╔══

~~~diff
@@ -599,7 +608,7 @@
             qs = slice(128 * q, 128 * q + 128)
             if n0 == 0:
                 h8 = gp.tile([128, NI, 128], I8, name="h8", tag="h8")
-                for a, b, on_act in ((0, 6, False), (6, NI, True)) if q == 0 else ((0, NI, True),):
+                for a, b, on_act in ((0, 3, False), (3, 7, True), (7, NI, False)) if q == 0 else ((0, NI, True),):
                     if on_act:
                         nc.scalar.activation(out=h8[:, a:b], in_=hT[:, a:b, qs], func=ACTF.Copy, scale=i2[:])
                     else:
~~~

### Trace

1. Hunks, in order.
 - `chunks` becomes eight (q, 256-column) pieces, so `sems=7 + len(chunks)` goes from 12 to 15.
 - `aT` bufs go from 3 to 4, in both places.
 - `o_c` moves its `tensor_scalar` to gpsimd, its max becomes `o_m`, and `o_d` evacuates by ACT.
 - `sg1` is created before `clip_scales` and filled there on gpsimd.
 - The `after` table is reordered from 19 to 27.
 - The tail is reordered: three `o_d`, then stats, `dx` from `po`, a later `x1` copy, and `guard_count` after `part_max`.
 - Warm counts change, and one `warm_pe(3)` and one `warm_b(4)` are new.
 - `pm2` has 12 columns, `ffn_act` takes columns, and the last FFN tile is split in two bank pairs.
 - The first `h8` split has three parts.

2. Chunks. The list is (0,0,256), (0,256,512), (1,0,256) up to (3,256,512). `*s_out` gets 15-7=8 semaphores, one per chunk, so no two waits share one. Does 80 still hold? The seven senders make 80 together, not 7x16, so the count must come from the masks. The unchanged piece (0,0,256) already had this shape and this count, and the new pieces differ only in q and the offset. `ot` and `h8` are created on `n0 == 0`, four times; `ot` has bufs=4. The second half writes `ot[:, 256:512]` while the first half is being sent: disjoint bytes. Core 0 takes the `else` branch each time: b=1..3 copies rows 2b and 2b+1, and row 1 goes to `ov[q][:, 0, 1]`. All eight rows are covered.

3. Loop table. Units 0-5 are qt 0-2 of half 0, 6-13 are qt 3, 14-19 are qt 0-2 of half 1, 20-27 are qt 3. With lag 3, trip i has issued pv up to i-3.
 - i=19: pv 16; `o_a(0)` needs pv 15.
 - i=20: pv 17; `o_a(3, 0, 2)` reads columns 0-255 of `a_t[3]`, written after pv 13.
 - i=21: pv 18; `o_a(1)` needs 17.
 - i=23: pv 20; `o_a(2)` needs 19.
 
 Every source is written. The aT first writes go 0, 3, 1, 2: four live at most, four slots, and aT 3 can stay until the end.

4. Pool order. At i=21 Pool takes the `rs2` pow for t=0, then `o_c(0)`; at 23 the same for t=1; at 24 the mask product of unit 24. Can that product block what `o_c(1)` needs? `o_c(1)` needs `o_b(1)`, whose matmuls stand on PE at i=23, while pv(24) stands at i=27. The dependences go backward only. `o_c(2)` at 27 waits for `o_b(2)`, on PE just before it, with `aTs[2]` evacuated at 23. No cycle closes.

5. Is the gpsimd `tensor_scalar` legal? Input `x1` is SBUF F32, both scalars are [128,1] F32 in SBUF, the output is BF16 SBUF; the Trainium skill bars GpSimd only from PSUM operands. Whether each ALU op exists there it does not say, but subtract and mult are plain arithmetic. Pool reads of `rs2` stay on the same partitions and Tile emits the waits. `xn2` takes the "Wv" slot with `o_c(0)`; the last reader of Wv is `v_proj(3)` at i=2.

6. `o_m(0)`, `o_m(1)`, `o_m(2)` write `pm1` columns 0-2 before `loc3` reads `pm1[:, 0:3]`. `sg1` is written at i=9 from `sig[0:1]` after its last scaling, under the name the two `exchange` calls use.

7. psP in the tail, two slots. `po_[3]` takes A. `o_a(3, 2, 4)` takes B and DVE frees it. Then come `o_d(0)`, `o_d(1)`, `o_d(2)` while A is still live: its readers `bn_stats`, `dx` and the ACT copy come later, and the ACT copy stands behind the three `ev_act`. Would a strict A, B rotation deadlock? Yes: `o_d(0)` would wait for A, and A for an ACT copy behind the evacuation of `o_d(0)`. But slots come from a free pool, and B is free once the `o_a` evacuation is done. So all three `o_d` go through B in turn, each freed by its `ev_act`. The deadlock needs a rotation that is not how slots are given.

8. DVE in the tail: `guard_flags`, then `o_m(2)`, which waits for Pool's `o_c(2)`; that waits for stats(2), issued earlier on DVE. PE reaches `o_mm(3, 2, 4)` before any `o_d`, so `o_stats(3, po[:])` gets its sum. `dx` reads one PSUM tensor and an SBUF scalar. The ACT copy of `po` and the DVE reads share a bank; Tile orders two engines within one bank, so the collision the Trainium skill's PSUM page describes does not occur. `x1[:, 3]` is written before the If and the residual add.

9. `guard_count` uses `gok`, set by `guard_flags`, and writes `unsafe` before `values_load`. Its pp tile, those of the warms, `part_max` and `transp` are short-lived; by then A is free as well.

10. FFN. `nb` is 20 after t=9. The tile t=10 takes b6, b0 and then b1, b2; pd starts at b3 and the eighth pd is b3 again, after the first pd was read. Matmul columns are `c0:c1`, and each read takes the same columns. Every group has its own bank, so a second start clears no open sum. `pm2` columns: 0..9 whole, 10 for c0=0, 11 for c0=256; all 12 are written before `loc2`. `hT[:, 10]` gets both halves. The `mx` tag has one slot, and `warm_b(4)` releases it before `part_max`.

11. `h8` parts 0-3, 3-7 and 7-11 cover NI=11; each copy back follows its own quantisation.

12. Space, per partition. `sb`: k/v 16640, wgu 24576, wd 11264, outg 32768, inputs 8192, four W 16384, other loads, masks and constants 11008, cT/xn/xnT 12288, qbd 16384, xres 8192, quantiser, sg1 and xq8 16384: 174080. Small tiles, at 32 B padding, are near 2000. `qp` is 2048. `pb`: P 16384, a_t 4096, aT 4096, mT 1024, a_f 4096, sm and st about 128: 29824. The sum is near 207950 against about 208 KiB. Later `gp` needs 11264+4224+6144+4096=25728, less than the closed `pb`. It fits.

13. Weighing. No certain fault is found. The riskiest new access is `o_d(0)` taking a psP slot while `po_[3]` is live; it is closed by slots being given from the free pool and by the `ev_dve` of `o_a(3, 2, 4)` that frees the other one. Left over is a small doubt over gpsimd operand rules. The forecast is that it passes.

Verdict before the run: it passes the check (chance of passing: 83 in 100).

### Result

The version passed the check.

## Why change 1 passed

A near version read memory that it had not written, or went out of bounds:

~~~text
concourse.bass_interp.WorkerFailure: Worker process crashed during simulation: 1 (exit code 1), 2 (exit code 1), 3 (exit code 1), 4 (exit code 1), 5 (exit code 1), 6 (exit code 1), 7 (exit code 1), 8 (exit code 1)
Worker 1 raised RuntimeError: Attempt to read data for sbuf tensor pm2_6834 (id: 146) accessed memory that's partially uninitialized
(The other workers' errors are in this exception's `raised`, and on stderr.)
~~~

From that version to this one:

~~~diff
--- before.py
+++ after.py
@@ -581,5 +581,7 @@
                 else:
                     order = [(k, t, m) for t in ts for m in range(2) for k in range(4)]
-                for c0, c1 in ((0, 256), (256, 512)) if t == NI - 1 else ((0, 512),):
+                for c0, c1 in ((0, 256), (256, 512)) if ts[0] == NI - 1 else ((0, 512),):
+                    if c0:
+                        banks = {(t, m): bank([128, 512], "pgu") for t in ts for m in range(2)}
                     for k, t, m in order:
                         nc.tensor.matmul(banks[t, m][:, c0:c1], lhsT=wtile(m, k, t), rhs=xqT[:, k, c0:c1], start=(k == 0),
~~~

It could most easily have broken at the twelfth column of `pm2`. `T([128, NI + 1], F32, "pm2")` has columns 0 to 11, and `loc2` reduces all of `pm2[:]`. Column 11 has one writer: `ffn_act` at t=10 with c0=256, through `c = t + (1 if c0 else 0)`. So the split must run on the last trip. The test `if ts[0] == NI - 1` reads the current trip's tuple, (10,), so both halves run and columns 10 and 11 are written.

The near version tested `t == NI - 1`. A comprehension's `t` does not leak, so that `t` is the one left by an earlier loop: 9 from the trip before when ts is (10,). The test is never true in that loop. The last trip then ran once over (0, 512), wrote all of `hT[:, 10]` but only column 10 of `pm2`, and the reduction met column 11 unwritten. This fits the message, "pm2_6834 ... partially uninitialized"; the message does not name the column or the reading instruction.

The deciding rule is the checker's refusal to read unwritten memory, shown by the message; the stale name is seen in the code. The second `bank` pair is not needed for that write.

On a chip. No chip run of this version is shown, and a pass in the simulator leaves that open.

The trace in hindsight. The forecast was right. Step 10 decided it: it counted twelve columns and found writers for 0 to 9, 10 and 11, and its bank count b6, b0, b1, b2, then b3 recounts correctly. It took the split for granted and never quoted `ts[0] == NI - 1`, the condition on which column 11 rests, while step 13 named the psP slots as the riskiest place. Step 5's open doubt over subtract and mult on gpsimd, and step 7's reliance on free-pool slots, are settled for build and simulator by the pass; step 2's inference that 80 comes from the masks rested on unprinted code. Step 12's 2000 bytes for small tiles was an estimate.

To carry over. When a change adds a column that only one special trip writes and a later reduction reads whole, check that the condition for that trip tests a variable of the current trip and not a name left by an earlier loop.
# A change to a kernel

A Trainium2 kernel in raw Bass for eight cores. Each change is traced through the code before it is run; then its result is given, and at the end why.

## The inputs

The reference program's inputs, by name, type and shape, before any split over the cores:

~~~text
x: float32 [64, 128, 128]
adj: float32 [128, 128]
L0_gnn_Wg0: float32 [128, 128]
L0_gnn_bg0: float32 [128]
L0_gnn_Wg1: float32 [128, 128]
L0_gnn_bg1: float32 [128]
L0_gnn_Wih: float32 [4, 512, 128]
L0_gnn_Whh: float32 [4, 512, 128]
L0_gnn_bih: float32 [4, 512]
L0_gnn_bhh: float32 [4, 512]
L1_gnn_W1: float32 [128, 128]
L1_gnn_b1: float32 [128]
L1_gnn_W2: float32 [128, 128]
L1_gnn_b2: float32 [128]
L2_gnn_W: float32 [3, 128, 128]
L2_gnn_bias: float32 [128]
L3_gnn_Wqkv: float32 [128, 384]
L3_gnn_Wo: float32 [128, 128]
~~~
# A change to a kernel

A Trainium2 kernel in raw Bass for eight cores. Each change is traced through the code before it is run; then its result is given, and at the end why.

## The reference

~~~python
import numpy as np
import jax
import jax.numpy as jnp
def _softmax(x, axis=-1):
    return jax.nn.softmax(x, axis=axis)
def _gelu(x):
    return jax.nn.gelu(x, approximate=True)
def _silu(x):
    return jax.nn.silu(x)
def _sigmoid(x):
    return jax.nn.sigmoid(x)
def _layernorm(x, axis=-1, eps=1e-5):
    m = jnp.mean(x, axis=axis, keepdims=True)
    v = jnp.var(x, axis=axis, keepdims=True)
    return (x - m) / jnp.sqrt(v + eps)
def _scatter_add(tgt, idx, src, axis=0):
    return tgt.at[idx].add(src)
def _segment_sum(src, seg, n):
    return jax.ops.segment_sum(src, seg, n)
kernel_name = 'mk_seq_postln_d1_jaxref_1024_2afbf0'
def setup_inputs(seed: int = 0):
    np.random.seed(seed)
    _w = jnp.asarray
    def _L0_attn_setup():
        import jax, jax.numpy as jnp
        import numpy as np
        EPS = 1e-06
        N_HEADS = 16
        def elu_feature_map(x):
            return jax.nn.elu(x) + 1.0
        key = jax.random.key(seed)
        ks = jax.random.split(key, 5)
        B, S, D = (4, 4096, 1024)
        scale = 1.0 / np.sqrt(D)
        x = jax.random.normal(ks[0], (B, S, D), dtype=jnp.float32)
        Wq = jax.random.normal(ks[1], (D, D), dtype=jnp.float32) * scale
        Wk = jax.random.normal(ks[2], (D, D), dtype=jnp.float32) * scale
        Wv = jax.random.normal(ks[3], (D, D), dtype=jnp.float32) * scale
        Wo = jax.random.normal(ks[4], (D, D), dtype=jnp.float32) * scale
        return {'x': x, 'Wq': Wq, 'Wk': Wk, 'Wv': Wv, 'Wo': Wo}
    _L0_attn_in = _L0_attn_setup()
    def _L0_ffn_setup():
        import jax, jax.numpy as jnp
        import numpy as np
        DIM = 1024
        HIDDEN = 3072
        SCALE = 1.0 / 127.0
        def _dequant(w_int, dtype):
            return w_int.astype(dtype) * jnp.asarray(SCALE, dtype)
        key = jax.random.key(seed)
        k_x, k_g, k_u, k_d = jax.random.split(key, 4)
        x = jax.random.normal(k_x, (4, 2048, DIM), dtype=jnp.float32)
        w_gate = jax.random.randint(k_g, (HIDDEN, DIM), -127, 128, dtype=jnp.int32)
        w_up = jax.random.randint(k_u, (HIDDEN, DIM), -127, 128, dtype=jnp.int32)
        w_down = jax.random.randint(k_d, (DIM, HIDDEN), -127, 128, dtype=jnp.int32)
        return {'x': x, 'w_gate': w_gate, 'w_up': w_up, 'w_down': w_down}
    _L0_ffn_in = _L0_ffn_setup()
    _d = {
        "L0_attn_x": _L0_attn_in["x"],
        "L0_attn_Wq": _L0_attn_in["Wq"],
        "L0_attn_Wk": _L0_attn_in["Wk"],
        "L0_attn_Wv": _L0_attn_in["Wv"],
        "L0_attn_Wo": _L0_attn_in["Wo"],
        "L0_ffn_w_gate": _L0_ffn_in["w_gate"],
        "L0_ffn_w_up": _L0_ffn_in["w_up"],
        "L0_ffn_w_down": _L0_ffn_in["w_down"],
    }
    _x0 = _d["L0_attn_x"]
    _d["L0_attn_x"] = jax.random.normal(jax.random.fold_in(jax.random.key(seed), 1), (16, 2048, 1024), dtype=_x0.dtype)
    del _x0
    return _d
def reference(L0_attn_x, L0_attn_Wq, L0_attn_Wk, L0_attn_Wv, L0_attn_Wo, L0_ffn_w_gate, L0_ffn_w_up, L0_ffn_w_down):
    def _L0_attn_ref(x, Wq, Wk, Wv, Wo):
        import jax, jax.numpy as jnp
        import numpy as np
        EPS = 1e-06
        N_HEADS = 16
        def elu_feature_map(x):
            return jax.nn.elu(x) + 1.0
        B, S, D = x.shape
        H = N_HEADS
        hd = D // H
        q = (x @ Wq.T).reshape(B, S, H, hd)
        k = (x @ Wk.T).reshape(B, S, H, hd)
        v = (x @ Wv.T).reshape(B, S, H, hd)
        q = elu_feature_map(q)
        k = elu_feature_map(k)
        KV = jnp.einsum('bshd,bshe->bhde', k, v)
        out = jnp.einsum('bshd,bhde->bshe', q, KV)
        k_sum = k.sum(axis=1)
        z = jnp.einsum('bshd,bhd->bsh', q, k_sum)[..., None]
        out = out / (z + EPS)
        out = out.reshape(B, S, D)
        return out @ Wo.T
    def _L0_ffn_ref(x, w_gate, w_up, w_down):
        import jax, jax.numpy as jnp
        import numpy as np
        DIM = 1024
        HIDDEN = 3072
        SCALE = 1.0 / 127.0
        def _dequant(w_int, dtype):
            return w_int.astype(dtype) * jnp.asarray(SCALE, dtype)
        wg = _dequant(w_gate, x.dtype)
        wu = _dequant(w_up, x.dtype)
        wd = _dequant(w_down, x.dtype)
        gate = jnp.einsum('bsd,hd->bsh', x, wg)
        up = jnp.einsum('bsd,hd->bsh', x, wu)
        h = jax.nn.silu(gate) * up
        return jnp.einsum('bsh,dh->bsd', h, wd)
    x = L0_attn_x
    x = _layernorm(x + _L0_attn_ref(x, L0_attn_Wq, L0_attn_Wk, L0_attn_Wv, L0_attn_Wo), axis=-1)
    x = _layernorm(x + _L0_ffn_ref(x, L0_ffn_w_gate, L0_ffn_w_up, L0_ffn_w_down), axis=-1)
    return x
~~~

╚══

**PROBLEM DESCRIPTION**. Using the data above, print exactly the lines from the line that contains "8. DVE in the" through the line that contains "free as well.", with both included.

**TASK RESULT**.
8. DVE in the tail: `guard_flags`, then `o_m(2)`, which waits for Pool's `o_c(2)`; that waits for stats(2), issued earlier on DVE. PE reaches `o_mm(3, 2, 4)` before any `o_d`, so `o_stats(3, po[:])` gets its sum. `dx` reads one PSUM tensor and an SBUF scalar. The ACT copy of `po` and the DVE reads share a bank; Tile orders two engines within one bank, so the collision the Trainium skill's PSUM page describes does not occur. `x1[:, 3]` is written before the If and the residual add.

9. `guard_count` uses `gok`, set by `guard_flags`, and writes `unsafe` before `values_load`. Its pp tile, those of the warms, `part_max` and `transp` are short-lived; by then A is free as well.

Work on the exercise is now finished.